## Exercise directions
Scan the data for "PEld" and copy each matching line.

Records from a data source
--------------------
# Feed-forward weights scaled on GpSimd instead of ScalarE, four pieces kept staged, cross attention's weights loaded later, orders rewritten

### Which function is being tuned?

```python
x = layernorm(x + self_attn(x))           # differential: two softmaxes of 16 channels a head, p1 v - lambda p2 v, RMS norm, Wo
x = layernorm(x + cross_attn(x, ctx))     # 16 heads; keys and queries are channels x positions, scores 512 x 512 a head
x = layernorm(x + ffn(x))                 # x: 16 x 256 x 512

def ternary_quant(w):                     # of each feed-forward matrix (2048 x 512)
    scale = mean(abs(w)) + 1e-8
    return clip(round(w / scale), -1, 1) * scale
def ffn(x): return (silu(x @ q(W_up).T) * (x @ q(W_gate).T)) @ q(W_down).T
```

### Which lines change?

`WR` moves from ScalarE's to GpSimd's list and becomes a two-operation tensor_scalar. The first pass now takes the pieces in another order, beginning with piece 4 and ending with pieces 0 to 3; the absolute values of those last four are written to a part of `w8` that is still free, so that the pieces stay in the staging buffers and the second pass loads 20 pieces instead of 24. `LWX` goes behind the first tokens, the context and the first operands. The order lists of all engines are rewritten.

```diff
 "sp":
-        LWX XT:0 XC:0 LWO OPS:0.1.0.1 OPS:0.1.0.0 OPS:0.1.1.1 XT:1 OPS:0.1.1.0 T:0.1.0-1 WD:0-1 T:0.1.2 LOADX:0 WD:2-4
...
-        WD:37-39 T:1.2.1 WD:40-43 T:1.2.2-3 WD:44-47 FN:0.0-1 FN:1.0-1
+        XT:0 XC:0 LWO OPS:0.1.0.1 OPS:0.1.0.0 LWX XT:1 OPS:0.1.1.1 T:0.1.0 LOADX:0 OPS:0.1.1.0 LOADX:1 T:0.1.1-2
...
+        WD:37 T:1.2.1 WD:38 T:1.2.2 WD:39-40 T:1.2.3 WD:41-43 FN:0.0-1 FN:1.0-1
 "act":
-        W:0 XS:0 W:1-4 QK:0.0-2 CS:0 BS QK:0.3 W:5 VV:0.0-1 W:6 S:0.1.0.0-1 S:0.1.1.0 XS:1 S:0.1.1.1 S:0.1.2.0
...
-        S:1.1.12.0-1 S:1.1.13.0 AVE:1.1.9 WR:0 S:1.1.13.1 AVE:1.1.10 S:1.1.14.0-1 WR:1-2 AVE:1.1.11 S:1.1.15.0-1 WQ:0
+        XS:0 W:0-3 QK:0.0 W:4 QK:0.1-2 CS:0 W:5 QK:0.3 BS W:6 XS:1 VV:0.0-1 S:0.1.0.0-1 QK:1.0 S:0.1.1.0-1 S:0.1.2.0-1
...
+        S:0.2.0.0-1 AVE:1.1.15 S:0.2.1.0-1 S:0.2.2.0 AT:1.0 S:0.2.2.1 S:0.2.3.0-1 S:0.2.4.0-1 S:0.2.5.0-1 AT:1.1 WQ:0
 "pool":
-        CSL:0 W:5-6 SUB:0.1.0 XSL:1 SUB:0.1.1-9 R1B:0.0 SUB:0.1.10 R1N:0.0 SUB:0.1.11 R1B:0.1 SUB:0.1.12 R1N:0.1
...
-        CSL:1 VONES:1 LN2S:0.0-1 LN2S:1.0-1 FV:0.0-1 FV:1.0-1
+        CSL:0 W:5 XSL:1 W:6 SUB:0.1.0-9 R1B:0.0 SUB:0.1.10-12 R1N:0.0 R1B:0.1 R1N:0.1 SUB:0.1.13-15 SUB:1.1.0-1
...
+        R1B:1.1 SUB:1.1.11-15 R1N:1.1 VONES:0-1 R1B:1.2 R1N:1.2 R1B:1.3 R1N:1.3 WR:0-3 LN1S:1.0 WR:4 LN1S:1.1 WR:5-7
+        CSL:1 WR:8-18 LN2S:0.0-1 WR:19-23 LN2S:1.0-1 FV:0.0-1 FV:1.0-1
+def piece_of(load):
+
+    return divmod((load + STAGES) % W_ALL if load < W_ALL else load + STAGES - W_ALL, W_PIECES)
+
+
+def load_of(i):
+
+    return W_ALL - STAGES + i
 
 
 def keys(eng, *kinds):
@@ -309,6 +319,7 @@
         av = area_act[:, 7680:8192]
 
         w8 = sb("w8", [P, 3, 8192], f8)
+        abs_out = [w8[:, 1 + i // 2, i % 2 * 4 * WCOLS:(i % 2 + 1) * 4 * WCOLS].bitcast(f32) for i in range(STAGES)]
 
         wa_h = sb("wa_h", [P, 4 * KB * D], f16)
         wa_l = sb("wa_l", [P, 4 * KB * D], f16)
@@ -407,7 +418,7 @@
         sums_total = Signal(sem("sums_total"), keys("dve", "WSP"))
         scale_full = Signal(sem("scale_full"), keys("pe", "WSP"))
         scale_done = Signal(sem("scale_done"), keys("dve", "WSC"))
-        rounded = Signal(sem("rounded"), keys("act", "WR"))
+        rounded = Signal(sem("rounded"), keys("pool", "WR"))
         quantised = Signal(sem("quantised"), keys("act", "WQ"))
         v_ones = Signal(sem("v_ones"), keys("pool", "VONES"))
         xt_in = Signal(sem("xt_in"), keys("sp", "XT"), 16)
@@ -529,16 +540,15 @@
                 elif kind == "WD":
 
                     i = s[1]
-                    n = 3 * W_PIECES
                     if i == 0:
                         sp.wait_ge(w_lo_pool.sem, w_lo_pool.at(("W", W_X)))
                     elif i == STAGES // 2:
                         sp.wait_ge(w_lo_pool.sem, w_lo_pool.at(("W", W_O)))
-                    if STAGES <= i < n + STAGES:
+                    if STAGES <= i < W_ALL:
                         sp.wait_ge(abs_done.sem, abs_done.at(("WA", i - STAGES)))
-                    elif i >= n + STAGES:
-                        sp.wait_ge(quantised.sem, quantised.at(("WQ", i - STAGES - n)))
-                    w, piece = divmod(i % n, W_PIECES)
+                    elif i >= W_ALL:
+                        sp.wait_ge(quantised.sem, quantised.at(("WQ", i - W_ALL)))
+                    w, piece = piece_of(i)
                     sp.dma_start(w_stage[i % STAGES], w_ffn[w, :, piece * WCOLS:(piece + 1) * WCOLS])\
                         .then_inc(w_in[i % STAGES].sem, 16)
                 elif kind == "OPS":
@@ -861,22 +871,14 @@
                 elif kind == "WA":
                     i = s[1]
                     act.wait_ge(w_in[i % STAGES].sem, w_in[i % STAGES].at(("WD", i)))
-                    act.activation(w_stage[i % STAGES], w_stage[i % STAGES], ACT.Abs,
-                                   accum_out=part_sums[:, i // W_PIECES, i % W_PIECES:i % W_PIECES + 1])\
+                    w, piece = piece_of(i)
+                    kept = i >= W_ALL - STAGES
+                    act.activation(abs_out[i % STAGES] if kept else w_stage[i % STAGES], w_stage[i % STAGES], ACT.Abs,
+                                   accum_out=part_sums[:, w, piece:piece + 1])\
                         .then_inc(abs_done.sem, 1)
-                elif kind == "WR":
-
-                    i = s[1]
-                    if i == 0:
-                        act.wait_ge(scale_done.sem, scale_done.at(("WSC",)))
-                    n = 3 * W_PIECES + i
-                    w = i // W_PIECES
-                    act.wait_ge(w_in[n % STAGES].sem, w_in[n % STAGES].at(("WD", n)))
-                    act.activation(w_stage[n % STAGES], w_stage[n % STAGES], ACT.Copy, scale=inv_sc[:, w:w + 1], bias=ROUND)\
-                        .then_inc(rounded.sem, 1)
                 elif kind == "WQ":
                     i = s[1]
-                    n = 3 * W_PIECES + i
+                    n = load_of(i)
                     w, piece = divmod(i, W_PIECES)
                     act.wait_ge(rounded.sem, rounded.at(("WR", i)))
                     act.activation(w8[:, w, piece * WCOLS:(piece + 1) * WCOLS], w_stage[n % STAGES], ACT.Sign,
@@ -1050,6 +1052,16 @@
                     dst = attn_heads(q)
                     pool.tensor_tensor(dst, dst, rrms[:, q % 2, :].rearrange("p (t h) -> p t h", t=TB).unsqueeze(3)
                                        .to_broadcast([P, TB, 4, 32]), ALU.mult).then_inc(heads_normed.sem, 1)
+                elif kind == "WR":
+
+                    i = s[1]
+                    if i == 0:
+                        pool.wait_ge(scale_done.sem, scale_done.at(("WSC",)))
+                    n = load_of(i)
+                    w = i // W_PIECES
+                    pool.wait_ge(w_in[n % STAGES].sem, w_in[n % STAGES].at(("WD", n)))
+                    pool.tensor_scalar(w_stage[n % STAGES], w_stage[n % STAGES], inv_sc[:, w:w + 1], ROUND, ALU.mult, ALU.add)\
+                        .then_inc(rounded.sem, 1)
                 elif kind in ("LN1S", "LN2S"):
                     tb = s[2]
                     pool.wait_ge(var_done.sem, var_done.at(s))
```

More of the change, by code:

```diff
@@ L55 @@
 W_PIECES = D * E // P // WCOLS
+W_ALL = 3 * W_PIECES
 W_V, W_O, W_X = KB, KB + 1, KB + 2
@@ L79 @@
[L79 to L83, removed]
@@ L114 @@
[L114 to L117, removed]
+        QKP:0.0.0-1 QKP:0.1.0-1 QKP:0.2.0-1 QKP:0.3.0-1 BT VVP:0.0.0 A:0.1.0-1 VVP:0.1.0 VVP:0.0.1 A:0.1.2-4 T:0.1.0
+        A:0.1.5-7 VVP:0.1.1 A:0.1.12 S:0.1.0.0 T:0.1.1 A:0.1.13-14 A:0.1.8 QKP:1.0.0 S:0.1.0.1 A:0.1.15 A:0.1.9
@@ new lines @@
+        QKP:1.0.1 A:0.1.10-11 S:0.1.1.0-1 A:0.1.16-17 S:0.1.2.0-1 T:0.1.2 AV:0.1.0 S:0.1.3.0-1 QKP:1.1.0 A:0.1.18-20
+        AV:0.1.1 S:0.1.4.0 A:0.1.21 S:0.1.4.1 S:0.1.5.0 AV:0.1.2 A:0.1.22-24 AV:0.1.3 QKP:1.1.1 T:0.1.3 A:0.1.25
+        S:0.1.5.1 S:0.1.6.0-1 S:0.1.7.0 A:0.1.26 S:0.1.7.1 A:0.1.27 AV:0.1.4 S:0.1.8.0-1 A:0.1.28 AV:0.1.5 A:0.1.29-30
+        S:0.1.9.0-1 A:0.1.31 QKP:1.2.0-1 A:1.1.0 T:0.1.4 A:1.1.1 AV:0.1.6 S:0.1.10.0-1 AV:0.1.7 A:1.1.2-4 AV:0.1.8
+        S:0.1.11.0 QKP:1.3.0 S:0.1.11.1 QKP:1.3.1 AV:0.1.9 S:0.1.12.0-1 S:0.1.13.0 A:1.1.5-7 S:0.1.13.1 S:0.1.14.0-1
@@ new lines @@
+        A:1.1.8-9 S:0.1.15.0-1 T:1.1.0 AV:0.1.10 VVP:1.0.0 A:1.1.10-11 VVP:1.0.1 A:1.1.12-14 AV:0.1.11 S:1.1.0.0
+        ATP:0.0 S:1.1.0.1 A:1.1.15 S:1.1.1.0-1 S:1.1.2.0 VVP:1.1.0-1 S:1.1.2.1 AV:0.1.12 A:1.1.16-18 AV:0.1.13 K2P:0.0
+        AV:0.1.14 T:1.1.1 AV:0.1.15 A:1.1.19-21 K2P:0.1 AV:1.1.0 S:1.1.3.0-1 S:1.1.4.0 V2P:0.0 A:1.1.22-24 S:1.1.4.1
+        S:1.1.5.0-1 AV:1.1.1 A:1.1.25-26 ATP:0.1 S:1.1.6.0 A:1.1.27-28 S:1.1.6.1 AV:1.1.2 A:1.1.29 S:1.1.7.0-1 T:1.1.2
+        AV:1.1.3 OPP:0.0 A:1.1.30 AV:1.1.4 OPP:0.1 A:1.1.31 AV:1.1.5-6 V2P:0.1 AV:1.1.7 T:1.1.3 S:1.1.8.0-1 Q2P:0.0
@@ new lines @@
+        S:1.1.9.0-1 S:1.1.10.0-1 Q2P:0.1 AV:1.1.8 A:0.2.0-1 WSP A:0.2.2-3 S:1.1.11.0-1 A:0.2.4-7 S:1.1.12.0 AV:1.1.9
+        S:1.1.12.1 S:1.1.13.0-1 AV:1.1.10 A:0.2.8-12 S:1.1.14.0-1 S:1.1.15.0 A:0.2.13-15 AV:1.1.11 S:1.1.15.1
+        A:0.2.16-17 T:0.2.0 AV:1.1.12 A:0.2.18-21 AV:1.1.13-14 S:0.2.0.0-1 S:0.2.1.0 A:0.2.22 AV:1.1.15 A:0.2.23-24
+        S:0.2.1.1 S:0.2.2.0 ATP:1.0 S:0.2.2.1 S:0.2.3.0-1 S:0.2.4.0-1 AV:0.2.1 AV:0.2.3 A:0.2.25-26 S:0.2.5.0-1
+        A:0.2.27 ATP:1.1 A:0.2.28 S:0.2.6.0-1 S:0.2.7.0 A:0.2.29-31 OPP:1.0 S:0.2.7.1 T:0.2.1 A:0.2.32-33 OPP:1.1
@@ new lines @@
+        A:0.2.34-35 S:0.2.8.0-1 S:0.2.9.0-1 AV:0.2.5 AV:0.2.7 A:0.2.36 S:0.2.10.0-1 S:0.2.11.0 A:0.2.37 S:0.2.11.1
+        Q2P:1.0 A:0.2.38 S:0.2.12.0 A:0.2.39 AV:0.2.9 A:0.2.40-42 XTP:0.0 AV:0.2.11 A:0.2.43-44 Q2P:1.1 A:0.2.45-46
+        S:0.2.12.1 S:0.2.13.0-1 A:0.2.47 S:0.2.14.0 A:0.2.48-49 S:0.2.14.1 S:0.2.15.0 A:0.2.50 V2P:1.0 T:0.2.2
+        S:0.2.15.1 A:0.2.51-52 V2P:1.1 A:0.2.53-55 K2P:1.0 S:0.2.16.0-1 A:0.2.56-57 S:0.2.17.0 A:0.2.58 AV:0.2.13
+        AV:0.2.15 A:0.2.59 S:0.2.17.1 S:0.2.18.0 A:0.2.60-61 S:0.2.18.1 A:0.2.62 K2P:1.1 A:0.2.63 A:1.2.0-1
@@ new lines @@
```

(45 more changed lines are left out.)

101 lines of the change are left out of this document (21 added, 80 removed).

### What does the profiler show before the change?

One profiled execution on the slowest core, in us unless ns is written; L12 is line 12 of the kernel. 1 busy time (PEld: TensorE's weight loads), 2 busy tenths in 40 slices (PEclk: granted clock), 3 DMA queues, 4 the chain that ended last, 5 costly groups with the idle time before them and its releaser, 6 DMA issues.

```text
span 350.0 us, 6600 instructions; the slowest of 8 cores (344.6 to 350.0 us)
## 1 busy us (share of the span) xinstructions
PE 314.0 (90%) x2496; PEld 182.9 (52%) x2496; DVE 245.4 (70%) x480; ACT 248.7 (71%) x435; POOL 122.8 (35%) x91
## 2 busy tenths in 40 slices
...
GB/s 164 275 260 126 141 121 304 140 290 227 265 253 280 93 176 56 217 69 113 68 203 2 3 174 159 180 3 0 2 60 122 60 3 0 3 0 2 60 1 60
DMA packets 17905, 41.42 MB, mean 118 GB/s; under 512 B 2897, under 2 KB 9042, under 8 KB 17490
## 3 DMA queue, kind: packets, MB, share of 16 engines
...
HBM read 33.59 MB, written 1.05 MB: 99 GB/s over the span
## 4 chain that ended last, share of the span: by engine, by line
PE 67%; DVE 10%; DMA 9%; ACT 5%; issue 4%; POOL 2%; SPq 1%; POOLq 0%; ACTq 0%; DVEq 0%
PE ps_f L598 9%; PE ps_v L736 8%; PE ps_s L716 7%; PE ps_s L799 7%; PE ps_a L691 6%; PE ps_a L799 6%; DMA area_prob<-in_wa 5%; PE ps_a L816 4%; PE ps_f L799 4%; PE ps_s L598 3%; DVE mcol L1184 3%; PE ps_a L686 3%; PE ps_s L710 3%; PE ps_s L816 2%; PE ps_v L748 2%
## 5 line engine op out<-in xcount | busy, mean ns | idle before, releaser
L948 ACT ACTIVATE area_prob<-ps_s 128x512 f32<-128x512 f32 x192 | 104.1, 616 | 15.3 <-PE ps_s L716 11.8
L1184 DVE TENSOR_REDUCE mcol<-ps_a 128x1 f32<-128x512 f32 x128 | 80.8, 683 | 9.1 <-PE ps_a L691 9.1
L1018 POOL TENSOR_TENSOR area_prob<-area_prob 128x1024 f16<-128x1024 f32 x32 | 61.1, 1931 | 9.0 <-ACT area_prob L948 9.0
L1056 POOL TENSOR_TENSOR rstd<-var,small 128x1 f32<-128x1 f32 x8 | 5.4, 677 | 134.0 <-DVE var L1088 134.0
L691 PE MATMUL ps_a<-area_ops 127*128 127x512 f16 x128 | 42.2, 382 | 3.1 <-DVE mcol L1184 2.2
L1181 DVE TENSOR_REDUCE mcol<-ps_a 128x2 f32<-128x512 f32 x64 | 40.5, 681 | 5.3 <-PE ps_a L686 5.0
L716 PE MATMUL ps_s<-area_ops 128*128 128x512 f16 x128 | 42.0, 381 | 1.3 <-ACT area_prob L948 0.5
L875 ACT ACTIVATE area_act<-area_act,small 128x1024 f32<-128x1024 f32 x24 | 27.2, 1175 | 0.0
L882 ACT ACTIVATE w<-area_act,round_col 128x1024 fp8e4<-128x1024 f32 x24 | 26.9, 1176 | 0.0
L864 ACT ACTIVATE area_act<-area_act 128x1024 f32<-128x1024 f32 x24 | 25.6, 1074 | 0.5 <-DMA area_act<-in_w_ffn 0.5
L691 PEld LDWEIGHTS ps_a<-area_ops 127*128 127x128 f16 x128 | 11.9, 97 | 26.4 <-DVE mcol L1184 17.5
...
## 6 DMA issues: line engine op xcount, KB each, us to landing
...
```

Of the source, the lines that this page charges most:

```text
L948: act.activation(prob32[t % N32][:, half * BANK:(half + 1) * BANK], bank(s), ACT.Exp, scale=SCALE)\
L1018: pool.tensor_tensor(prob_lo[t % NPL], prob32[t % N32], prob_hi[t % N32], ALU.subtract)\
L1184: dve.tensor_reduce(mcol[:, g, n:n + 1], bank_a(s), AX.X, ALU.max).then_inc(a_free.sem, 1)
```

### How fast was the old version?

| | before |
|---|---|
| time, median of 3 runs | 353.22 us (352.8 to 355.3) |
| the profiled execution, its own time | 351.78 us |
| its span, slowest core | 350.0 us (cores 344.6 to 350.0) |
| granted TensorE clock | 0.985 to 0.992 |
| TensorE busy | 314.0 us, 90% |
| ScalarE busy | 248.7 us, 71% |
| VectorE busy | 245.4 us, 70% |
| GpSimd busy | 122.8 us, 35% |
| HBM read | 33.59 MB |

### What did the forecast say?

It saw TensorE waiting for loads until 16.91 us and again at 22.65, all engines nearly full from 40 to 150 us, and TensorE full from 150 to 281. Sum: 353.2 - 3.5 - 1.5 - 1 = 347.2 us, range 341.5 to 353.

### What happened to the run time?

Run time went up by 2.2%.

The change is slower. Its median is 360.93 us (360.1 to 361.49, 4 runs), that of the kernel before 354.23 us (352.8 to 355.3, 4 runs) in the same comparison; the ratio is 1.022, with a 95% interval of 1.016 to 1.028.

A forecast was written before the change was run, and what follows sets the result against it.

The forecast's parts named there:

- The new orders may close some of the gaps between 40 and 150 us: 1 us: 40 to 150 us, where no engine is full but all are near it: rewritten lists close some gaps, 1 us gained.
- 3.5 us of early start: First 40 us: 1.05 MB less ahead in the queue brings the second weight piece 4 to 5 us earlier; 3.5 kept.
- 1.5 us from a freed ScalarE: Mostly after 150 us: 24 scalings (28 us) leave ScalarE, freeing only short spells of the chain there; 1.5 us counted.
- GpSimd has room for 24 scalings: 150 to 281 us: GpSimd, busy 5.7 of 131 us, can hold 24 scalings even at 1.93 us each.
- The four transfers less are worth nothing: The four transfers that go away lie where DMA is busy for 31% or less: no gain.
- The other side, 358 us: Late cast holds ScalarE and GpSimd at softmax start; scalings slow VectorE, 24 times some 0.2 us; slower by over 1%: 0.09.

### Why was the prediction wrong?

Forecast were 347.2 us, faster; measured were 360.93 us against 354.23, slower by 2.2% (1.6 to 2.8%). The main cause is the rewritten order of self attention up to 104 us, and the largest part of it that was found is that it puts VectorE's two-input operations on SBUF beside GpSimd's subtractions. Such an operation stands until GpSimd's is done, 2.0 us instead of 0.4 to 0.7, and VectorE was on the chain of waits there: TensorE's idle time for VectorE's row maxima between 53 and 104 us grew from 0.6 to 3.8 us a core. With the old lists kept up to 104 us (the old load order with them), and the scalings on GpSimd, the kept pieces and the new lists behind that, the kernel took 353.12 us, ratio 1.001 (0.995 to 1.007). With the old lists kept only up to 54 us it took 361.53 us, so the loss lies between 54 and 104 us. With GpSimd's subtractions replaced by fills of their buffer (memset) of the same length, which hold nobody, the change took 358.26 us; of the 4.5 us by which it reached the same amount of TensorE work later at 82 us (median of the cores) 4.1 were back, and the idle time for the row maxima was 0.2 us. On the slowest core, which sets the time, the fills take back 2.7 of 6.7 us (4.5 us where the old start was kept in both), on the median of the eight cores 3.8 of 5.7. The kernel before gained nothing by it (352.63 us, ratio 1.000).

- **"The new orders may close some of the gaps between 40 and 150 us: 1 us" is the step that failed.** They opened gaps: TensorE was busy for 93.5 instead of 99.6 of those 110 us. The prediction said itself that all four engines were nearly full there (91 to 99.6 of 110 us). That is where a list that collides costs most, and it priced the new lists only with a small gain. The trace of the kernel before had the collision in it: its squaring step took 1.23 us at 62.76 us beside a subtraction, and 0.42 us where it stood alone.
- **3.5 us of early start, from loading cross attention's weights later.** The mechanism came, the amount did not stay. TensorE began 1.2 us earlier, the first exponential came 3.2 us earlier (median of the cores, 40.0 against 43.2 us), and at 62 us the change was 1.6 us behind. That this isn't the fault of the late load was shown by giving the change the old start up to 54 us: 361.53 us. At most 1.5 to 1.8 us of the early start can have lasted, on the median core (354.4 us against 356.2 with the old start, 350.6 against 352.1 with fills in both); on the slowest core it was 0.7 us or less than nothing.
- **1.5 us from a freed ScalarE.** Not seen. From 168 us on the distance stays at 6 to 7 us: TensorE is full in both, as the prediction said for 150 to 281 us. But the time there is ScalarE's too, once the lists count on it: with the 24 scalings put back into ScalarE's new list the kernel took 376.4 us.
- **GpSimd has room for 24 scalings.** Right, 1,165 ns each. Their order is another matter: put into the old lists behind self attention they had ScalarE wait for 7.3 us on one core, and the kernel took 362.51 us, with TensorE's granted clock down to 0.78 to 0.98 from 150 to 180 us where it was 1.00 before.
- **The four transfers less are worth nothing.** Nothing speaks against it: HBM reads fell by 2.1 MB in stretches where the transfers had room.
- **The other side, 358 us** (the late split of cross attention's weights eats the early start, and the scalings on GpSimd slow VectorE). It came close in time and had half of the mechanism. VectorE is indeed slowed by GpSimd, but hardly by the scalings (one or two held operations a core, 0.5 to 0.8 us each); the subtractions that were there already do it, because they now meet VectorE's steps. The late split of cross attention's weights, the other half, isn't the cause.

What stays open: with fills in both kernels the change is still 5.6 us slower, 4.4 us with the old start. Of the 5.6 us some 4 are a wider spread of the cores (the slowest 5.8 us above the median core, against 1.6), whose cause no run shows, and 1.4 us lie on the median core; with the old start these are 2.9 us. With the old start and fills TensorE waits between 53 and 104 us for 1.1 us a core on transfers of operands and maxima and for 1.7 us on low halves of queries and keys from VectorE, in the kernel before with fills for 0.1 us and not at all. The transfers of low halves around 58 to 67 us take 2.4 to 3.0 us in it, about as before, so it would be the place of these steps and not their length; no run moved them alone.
--------------------
## Output for this task
One profiled execution on the slowest core, in us unless ns is written; L12 is line 12 of the kernel. 1 busy time (PEld: TensorE's weight loads), 2 busy tenths in 40 slices (PEclk: granted clock), 3 DMA queues, 4 the chain that ended last, 5 costly groups with the idle time before them and its releaser, 6 DMA issues.
PE 314.0 (90%) x2496; PEld 182.9 (52%) x2496; DVE 245.4 (70%) x480; ACT 248.7 (71%) x435; POOL 122.8 (35%) x91
L691 PEld LDWEIGHTS ps_a<-area_ops 127*128 127x128 f16 x128 | 11.9, 97 | 26.4 <-DVE mcol L1184 17.5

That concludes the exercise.